I am the door, by me if any man enter in, he shall be saved, and
shall go in and out, and find pasture. The thief cometh not, but
to steal, and to kill, and to destroy (John 10:9010a).



     OUR LORD MAKES it clear that He is the door, the way, the
entrance into a new life. This life in which He controls both my
interior and exterior life is totally different from any
lifestyle I may have known before.
     It implies a new two-way interpersonal relationship. He has
come into the little fold of my life there to exercise His
management of my affairs. He leads me out in due course to wider
fields of contact and adventure with others in new dimensions of
spiritual growth.
     Yet, at the same time I find myself entering into an
exciting and stimulating lifestyle within the enfolding control
of His presence. He has become the paramount and preeminent
person in my daily experience. He occupies a place of greater
priority in my thoughts, emotions, and decisions than any earthly
companion. This applies to my family, friends, or other intimate
associates.
     This process of gradually allowing God to govern my life,
permitting Christ to control my conduct, coming gently under the
absolute sovereignty of His gracious Spirit is to enter into the
remarkable and restful salvation He provides for His people.
It is a case where I am no longer enslaved to my own small,
self-centered wishes. I am set free from the tyranny of my own
destructive emotions. I am liberated from the bondage of my own
bungling decisions. It is a case of being set free from the
terrible tyranny of my own selfish self-centeredness. He, the
Good Shepherd of my soul, takes over the welfare of my affairs.
He delivers me from the dilemma of my own self-destructive
drives. I am free at last to enter into the joyous delight of
just doing His will.

     Sad as it may seem, many Christians do not enter into the
rest and repose of this life in Christ. They may have heard about
it. They may have read about it. They may even have seen it in
the experience of one or two of their contemporaries, but for
themselves it is as elusive as a passing daydream.
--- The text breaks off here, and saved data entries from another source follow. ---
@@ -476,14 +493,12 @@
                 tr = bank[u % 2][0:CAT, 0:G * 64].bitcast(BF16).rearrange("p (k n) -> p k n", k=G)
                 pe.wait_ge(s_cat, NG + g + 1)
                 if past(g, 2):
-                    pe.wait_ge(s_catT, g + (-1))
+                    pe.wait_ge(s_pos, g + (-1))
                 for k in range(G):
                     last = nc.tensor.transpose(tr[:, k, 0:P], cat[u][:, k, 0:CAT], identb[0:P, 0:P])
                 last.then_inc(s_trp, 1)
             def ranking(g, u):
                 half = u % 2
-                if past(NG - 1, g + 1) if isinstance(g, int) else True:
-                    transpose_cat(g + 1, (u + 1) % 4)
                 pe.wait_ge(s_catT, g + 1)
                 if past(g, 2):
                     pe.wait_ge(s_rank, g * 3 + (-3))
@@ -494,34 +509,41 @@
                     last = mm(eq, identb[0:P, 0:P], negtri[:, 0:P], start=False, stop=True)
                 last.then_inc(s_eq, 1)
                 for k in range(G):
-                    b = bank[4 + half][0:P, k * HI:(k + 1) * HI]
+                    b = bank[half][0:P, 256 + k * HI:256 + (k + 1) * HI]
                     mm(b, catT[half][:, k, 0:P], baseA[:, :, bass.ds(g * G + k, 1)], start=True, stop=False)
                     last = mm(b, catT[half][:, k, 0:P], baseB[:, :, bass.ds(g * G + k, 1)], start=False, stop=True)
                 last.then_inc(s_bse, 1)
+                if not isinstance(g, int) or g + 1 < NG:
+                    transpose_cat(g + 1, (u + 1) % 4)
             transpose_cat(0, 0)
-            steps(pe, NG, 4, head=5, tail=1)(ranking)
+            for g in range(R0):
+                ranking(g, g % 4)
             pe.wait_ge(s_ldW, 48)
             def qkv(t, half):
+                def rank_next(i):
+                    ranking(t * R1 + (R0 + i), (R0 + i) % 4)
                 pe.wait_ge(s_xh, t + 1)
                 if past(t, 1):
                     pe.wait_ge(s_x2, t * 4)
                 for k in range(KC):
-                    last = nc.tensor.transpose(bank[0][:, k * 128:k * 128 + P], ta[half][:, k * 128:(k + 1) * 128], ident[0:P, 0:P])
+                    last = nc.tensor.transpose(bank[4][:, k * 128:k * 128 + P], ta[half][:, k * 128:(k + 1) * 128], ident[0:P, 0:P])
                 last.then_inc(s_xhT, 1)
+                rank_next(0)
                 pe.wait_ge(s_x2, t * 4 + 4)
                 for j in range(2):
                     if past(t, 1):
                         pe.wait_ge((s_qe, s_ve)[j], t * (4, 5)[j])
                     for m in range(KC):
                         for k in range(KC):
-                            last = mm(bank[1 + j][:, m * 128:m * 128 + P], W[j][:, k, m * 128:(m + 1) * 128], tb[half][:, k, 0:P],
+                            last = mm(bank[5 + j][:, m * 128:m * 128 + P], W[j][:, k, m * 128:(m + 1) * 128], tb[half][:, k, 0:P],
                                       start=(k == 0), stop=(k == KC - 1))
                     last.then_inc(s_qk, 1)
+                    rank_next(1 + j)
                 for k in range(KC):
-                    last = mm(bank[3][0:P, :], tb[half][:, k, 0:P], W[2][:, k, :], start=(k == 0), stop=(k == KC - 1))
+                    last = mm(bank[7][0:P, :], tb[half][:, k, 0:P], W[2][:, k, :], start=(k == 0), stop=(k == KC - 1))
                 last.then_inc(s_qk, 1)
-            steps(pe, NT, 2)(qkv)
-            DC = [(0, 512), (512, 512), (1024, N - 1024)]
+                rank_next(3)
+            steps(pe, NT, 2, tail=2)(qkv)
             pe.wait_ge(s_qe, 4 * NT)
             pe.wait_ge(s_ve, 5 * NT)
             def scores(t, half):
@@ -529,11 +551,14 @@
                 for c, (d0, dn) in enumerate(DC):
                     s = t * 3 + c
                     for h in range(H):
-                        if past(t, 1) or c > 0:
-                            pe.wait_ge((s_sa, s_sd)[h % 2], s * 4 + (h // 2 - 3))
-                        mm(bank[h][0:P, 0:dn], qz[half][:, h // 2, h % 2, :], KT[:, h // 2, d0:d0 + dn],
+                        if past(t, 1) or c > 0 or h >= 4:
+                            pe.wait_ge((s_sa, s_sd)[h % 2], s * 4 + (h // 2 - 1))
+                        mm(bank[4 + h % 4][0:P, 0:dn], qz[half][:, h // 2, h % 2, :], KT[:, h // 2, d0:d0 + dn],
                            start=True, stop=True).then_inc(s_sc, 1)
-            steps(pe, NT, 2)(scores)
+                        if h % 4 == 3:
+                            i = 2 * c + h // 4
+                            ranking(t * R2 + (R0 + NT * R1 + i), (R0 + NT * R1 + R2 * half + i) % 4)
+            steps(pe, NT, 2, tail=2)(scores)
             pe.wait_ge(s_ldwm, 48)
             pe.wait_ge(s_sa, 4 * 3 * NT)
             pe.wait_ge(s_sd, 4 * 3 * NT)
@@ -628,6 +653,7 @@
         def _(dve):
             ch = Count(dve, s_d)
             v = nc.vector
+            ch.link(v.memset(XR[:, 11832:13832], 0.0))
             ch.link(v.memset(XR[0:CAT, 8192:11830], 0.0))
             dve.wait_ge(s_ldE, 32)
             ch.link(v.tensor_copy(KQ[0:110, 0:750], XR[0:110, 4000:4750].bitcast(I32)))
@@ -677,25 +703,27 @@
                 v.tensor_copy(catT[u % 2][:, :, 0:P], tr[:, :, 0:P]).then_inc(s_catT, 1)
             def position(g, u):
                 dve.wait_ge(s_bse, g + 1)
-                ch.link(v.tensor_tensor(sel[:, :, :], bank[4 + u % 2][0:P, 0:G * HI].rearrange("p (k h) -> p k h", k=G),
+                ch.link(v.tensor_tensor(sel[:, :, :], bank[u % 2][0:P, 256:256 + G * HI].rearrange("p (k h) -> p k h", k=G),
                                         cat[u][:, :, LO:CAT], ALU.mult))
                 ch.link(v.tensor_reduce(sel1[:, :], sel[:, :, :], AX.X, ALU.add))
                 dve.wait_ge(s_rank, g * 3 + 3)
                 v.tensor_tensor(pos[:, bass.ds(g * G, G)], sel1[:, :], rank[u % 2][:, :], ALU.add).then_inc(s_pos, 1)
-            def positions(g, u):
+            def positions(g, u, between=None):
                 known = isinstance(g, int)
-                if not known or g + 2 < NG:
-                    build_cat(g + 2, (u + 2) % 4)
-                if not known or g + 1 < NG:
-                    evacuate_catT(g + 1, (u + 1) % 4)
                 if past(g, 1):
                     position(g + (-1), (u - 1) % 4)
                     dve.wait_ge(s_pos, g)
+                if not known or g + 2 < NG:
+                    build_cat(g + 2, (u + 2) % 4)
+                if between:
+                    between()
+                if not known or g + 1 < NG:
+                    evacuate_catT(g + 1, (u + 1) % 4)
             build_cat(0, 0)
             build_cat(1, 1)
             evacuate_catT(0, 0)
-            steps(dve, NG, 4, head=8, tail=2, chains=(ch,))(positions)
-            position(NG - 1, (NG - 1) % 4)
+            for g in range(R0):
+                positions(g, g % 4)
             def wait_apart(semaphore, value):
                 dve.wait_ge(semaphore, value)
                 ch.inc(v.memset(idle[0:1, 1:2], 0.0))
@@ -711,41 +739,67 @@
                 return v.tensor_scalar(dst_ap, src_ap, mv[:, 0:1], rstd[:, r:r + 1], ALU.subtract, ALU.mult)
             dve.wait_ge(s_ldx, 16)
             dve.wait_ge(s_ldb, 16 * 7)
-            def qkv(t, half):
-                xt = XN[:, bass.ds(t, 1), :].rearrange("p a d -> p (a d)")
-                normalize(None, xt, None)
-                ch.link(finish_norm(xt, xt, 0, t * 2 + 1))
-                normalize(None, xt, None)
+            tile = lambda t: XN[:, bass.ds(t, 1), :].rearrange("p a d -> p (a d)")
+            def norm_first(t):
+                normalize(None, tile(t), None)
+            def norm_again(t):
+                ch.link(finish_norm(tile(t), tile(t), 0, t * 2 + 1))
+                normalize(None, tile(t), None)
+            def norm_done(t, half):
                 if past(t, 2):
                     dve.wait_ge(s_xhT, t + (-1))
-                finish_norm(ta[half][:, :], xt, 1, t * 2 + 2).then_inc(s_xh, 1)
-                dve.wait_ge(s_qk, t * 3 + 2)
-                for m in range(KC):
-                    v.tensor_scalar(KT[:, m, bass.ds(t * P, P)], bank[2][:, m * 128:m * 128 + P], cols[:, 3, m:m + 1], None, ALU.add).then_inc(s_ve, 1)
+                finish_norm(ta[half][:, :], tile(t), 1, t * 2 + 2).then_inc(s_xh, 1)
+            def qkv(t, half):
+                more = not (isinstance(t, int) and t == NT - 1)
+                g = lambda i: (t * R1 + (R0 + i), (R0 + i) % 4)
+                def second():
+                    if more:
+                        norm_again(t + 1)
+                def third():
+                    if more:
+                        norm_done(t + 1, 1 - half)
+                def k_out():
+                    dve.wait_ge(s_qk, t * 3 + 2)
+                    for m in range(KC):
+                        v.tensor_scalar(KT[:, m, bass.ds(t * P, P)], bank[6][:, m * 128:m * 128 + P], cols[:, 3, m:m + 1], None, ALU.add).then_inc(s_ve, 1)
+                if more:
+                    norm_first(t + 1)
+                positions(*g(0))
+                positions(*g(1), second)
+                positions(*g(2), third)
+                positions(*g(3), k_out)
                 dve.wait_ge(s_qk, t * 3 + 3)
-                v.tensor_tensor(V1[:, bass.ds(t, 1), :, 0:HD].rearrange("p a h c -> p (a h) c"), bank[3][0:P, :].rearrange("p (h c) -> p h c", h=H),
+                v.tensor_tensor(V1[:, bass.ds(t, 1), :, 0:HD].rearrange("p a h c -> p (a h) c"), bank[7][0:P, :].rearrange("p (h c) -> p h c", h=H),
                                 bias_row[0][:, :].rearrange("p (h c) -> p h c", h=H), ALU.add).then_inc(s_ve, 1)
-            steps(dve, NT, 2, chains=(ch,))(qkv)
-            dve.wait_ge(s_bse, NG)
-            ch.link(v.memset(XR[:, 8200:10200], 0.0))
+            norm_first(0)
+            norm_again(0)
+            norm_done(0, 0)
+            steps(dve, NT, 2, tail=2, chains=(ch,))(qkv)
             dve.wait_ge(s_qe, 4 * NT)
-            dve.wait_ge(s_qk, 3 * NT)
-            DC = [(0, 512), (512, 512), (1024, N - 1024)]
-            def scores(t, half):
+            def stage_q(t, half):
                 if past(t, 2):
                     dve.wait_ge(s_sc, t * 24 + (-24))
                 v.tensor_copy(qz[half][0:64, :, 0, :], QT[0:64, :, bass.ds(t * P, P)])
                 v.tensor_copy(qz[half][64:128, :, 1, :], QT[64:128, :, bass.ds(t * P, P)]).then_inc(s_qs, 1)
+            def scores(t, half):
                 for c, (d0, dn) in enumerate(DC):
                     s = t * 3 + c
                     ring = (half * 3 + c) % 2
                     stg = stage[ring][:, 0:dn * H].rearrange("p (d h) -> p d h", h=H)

     Perhaps if a parallel is drawn from the relationships
between a shepherd and his sheep we can understand how one enters
into this wondrous life.

     Any sheep, if treated with kindness and affection, soon
attaches itself to its new owner. Sheep are remarkably
responsive, for the most part, to the attention and care given to
them by a good shepherd. This is especially true in small flocks
where the owner has opportunity to bestow his personal affection
on individual animals. They quickly become his friends. A select
few are actually pets. They follow him as faithfully as his own
shadow. Wherever he goes they are there. It is in his company,
and because of his presence, that they are ever secure and at
rest.
     The same truth applies in our relationship to Christ. We can
in truth enter into a new life with Him whereby we enjoy the
safety, surety, and security of His presence. This is not some
superspiritual, once-for-all, ecstatic experience. Rather it is
the quiet, gentle hour-to-hour awareness of "O Lord, You are
here!" It is the keen knowledge, "O God, You are guiding me!" It
is the calm, serene assurance, "O gracious Spirit, in Your
presence there is peace!"
     There is nothing mystical or magical about this. It is the
winsome, wondrous knowledge of realizing the person, presence,
and power of Christ in every detail of my day. This is the
meaning of salvation in its full-orbed splendor.
     The entering into this life in Christ lifts me above the low
level of trying to struggle with the down-drag of sin that leads
so many into the deep ditch of despair. It frees me from the fret
of fighting with the old selfish impulses that generally govern
my life. It delivers me from the dominion of the enemy of my soul
who wishes to ensnare me.
     The focus of my attention has been shifted away from myself
to my Shepherd. The movement of my soul has been brought to Him
for direction rather than left in the dilemma of my own decision
making. The responsibility for my activities has been placed
squarely in His care and taken out of my hands. This means
subjecting my will to His wishes, but therein lies my rest and
relief from my own stressful way of life.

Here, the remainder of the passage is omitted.